A contractor is denied CGL coverage after a building that he worked on is damaged by a rainstorm.

A contractor installs roof vents on a building that he first built 15 years ago. Although the contractor installs the vents properly, a severe rainstorm blows water through them and destroys about $15,000 worth of insulation and ceiling tiles.

The contractor’s insurer denies the claim on the basis that the contractor had built the building.

“This definitely does not fall within the intended scope of the exclusion, but does this exclusion still function?” the contractor’s agent asks. “The exclusion is intended to prevent shoddy workmanship. Should the insurer defend?”

If the water damage took place during the installation of the vents, the only commercial general liability policy exclusions that could apply would be j(5) and j(6). Exclusions j(5) and j(6) apply only to “that particular part…if the property damage arises out of those operations or if property must be restored, repaired or replaced because your work was incorrectly performed on it.”

In the latter exclusion, “your work” would only be the installation of the vents, not the construction of the building 15 years ago. It seems that neither j(5) and j(6) can apply because the property damage was not to that particular part. Instead, damage was to the insulation and ceiling tiles, which were not the particular part that was addressed by the contractors.

If the property damage took place after the vents had been installed, then the vent installation is within the products-completed operations hazard. While the entire building may be the contractor’s work from 15 years ago, it would be more reasonable to consider “your work” as the actual job just finished—the installation of the vents. It would be helpful to make this point with a work or documentation that shows the scope of the work.

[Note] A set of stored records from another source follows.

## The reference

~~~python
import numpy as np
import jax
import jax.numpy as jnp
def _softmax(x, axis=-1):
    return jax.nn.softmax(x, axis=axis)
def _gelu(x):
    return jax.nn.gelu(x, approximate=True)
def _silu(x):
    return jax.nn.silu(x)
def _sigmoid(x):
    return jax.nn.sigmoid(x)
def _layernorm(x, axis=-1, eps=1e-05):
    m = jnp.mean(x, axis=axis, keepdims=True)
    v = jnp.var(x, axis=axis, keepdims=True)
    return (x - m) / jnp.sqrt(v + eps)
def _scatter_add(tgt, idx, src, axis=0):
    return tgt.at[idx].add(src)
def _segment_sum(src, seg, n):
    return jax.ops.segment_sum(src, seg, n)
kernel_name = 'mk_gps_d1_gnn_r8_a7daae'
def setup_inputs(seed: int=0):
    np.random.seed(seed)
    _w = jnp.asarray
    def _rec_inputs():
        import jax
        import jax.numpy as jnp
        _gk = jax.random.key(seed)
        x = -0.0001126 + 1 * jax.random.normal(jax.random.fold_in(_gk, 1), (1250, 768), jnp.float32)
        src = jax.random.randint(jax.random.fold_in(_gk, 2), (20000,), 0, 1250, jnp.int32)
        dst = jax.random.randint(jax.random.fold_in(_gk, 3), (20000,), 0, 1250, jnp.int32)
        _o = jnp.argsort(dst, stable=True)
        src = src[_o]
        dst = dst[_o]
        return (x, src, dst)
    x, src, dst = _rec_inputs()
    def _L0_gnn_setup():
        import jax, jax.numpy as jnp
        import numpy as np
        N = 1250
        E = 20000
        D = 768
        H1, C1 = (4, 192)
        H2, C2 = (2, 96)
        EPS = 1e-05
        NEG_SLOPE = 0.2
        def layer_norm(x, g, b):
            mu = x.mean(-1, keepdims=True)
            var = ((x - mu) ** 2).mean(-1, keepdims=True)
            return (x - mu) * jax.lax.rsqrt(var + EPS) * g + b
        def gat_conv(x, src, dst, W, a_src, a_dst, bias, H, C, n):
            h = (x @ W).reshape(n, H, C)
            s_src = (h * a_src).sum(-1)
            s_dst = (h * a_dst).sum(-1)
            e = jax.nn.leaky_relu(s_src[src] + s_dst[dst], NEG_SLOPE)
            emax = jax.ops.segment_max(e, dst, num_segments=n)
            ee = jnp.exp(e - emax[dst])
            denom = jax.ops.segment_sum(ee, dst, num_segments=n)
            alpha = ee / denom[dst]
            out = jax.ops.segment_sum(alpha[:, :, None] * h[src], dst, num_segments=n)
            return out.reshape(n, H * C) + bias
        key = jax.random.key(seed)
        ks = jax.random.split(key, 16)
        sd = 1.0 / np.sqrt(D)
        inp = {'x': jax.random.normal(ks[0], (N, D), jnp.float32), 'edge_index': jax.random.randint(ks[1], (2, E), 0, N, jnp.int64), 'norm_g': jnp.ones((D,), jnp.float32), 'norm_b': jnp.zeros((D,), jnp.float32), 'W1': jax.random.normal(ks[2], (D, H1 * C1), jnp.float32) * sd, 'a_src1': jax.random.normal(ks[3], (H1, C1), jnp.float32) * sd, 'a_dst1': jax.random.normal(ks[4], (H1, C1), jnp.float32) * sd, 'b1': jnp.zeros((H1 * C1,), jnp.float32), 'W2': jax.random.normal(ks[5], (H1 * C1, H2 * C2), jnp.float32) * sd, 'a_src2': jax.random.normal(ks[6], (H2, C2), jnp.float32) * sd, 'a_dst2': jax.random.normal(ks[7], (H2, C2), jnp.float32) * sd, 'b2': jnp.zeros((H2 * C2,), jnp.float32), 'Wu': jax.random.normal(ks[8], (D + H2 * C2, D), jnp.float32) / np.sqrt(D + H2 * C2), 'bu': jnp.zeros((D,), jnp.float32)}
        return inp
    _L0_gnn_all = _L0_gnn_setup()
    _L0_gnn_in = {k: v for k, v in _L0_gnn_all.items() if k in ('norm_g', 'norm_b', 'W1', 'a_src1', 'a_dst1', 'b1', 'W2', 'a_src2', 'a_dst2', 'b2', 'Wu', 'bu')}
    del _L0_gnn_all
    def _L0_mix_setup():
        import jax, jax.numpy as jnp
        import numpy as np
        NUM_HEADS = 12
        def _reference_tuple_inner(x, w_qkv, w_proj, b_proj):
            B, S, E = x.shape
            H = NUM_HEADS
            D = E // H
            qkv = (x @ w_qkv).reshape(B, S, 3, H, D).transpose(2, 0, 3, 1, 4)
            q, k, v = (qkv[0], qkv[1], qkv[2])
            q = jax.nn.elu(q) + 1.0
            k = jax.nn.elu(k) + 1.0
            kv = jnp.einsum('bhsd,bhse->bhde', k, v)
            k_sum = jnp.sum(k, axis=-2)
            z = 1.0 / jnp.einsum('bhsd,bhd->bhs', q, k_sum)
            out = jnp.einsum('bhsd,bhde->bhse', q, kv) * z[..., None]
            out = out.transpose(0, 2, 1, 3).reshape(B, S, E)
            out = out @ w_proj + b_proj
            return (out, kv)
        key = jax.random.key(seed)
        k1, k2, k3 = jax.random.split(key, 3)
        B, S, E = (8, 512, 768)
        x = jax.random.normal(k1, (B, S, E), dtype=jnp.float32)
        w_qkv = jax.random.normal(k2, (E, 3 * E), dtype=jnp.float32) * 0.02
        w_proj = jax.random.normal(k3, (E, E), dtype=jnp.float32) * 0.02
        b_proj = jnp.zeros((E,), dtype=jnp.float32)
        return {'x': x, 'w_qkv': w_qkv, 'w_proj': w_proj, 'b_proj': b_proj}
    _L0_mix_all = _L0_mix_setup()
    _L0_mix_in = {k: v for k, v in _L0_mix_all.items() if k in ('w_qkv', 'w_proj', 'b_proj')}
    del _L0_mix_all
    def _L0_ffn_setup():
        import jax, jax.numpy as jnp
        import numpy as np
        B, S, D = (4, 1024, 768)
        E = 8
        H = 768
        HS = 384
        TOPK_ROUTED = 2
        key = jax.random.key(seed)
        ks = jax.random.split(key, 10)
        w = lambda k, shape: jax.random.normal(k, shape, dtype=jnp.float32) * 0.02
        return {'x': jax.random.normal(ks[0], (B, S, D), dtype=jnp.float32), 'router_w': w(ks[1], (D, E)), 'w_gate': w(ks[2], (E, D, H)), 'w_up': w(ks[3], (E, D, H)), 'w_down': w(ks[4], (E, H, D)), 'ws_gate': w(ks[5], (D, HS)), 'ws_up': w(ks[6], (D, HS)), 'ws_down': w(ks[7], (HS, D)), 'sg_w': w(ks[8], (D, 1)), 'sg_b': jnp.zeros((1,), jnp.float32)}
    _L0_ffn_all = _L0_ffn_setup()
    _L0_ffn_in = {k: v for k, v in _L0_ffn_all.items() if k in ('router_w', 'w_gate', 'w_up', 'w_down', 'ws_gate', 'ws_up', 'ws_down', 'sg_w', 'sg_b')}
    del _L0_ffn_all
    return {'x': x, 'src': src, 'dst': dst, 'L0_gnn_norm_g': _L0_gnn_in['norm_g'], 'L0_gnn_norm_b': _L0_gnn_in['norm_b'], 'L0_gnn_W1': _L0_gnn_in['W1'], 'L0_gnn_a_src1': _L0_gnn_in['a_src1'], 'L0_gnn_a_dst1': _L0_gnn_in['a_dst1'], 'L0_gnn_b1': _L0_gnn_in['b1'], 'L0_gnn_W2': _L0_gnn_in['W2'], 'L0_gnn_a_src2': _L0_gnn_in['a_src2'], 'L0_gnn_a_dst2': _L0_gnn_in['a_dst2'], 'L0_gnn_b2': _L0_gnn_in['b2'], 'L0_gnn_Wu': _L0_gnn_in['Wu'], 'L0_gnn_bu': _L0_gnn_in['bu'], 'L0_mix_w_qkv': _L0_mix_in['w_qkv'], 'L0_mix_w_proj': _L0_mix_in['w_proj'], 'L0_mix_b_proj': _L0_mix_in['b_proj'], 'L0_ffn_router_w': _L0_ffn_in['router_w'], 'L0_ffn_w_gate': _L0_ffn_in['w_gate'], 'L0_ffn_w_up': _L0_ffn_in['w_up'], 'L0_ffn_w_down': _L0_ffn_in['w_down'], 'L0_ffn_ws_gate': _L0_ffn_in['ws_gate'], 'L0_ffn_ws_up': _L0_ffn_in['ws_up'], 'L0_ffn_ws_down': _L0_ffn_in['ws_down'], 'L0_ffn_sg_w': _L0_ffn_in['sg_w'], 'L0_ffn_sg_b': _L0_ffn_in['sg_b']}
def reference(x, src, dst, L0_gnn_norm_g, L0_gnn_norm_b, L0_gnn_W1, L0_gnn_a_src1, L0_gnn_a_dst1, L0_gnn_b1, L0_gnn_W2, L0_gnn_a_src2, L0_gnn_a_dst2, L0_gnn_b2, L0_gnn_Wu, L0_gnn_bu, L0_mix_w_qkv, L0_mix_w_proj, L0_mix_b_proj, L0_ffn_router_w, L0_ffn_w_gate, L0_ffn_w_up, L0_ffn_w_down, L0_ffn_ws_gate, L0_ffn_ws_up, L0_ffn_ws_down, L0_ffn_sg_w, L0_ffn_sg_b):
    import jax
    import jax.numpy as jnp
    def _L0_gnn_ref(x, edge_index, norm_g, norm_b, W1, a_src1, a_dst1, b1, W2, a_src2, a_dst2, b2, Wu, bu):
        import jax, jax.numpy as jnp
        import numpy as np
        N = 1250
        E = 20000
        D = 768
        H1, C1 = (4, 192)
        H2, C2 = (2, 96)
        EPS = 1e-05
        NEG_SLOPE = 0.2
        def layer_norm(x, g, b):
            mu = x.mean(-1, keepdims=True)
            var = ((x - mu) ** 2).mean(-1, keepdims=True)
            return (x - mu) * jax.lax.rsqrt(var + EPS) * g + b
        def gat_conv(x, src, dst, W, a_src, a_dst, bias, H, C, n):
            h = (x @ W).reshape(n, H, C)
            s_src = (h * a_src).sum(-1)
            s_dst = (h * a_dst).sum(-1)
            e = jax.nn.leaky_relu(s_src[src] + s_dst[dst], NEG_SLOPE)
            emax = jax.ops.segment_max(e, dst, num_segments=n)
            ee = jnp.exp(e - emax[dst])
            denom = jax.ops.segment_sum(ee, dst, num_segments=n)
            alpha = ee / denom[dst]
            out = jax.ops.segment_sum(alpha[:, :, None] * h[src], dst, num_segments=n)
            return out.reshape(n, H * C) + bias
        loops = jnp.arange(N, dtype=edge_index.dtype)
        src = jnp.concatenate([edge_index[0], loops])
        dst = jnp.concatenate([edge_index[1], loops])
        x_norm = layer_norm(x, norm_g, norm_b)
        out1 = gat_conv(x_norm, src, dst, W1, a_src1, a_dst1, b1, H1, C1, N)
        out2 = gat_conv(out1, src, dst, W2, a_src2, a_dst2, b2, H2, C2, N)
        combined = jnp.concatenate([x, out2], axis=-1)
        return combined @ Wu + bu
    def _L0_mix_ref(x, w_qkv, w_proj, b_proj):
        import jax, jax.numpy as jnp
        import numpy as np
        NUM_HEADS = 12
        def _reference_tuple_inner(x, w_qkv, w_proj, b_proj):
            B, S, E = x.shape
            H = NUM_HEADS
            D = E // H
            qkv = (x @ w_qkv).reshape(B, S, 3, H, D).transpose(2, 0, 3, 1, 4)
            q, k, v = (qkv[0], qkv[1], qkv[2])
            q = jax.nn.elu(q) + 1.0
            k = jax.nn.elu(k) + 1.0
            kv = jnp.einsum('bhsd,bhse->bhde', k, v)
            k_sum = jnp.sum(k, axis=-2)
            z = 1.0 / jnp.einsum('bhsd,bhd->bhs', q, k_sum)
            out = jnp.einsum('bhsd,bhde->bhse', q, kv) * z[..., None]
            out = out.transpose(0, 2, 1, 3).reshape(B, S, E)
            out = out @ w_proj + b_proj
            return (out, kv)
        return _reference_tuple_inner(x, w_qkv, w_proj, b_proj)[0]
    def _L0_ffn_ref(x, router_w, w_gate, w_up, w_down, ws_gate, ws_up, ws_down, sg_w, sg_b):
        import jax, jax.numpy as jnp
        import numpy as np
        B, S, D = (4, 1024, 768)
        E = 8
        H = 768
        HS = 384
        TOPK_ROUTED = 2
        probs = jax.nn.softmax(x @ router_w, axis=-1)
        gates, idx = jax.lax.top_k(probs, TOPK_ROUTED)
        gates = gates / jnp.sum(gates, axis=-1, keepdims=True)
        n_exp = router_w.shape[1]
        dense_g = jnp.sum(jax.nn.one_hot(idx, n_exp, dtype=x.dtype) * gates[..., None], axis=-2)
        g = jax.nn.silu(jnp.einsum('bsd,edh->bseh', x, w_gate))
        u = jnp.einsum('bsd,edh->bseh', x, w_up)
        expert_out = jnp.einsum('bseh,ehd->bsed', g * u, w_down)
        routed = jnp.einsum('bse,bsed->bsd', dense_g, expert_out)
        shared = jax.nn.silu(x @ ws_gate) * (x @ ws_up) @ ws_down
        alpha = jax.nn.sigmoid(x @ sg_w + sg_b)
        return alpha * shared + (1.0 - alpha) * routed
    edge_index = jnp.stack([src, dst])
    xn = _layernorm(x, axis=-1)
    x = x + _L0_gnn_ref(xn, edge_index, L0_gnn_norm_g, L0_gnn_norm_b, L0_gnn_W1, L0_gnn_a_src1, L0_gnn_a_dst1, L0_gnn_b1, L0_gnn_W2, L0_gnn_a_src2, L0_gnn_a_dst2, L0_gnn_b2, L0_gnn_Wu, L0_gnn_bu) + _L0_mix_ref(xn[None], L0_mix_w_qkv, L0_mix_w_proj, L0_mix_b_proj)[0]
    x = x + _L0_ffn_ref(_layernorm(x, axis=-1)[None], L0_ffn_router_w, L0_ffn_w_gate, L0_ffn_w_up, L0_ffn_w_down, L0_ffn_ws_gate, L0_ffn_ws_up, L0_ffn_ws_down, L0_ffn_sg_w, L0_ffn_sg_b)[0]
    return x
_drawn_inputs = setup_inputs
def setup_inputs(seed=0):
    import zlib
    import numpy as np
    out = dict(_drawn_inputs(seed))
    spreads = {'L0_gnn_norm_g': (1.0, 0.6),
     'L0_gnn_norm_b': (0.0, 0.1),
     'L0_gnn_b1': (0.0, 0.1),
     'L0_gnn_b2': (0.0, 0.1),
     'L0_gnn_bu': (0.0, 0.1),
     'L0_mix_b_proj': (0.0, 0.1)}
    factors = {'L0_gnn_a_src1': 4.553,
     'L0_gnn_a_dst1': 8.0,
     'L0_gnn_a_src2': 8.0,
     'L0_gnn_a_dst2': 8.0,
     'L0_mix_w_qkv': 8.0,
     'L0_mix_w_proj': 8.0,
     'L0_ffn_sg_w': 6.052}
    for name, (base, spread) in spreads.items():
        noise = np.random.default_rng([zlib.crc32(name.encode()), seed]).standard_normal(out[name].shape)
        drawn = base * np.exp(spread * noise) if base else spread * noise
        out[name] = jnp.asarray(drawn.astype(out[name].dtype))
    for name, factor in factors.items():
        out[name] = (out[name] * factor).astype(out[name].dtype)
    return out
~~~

Thus, to be excluded, the property damage must be to “your work”—which would be the vent installation—and it must arise out of it (again the vent installation). The fact that the contactor happened to have built the building should have no bearing on the matter. The intent of the your work exclusion is to avoid paying damages for work that damages itself, which is not what happened here.

This is similar to a homeowners claim question that Big “I” Virtual University experts fielded a few years ago.

The homeowners found a great deal on some used office furniture that they used to furnish their house. Following a loss, the adjuster tried to use the business property sublimit, which applied to property used “at any time for any business purpose.” His logic was that there was no time limit and the property was once used by a business.

The same argument could be made for any furniture—since it was sold by a business, one could say it had been used for a business purpose. In this case, a separation of years since the original work had been performed should be enough, so it’s rather silly that someone would try to impose the exclusion for this.